BEGIN
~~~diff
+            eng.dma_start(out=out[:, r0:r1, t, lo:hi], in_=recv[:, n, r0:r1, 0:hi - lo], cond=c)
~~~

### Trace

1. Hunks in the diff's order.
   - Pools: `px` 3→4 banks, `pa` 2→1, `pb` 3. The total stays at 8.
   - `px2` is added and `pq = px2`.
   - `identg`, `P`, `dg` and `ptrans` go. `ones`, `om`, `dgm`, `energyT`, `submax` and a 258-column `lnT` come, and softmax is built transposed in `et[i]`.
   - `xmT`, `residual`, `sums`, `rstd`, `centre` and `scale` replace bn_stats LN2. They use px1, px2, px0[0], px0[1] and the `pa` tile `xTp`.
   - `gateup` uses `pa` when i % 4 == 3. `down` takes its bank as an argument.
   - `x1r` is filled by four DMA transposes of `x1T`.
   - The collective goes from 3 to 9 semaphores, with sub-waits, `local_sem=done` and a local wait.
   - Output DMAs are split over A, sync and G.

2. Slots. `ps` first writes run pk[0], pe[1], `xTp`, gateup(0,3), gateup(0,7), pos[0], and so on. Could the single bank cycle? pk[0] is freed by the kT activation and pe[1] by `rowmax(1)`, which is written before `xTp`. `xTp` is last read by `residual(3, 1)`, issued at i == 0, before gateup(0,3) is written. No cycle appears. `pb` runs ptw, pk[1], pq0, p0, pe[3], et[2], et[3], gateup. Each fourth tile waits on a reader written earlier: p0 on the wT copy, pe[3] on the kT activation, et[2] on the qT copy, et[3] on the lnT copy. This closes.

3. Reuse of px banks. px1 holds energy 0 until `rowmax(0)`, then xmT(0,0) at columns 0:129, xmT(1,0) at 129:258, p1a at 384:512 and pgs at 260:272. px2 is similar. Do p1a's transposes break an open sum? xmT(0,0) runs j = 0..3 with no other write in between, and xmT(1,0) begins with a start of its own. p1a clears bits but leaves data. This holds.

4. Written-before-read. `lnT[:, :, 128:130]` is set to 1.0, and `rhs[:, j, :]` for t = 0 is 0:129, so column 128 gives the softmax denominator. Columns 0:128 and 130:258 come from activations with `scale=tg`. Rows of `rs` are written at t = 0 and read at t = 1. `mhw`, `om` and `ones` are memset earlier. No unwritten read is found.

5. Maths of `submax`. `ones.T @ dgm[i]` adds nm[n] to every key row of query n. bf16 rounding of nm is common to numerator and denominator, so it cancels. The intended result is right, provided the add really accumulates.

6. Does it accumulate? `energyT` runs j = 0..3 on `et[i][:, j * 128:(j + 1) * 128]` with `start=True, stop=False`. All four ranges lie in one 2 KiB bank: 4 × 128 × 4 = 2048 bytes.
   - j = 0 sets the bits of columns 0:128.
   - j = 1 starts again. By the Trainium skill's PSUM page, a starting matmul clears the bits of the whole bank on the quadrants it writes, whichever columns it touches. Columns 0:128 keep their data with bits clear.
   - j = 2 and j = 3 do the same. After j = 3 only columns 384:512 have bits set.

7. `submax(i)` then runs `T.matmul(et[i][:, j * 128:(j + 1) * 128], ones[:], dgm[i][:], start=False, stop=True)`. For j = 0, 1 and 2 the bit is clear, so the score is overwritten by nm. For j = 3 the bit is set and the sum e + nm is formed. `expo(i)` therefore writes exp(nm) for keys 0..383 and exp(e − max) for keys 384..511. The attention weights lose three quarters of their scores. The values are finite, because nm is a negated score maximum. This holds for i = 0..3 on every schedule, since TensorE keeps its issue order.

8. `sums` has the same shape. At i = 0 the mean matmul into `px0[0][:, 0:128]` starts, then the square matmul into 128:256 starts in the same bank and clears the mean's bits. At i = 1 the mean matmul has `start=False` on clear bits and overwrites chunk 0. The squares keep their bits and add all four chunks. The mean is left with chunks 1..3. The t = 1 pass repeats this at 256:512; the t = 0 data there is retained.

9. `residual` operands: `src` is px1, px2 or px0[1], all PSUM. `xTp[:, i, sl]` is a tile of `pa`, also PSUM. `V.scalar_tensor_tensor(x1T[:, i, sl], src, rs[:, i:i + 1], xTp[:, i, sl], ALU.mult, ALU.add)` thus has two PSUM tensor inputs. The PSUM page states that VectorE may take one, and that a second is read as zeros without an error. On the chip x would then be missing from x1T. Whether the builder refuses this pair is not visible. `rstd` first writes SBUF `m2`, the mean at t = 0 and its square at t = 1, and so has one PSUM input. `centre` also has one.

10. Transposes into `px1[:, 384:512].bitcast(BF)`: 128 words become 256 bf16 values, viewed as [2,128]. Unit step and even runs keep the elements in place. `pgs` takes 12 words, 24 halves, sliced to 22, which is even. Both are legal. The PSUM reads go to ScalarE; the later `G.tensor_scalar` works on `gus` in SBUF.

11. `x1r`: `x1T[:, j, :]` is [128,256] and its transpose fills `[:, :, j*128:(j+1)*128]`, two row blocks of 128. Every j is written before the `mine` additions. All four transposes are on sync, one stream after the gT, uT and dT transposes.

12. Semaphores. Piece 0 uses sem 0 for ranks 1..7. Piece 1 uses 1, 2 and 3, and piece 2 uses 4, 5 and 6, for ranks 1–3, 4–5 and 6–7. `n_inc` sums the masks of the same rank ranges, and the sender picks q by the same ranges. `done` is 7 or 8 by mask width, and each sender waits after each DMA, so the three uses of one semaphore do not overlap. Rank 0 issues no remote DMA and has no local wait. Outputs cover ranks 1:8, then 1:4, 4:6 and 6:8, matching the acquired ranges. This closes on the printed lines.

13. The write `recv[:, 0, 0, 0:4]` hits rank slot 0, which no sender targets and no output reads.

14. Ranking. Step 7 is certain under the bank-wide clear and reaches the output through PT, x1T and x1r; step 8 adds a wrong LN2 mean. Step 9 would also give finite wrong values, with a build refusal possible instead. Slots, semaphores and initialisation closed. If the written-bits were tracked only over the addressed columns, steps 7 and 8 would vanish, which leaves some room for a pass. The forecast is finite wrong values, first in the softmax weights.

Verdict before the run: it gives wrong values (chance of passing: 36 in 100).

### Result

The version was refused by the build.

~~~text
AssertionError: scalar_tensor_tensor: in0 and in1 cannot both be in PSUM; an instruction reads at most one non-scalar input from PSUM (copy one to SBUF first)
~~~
END
» Exercise: If a line in the entries above contains the word "denominator", copy it.

» Solution to this task:
4. Written-before-read. `lnT[:, :, 128:130]` is set to 1.0, and `rhs[:, j, :]` for t = 0 is 0:129, so column 128 gives the softmax denominator. Columns 0:128 and 130:258 come from activations with `scale=tg`. Rows of `rs` are written at t = 0 and read at t = 1. `mhw`, `om` and `ones` are memset earlier. No unwritten read is found.
5. Maths of `submax`. `ones.T @ dgm[i]` adds nm[n] to every key row of query n. bf16 rounding of nm is common to numerator and denominator, so it cancels. The intended result is right, provided the add really accumulates.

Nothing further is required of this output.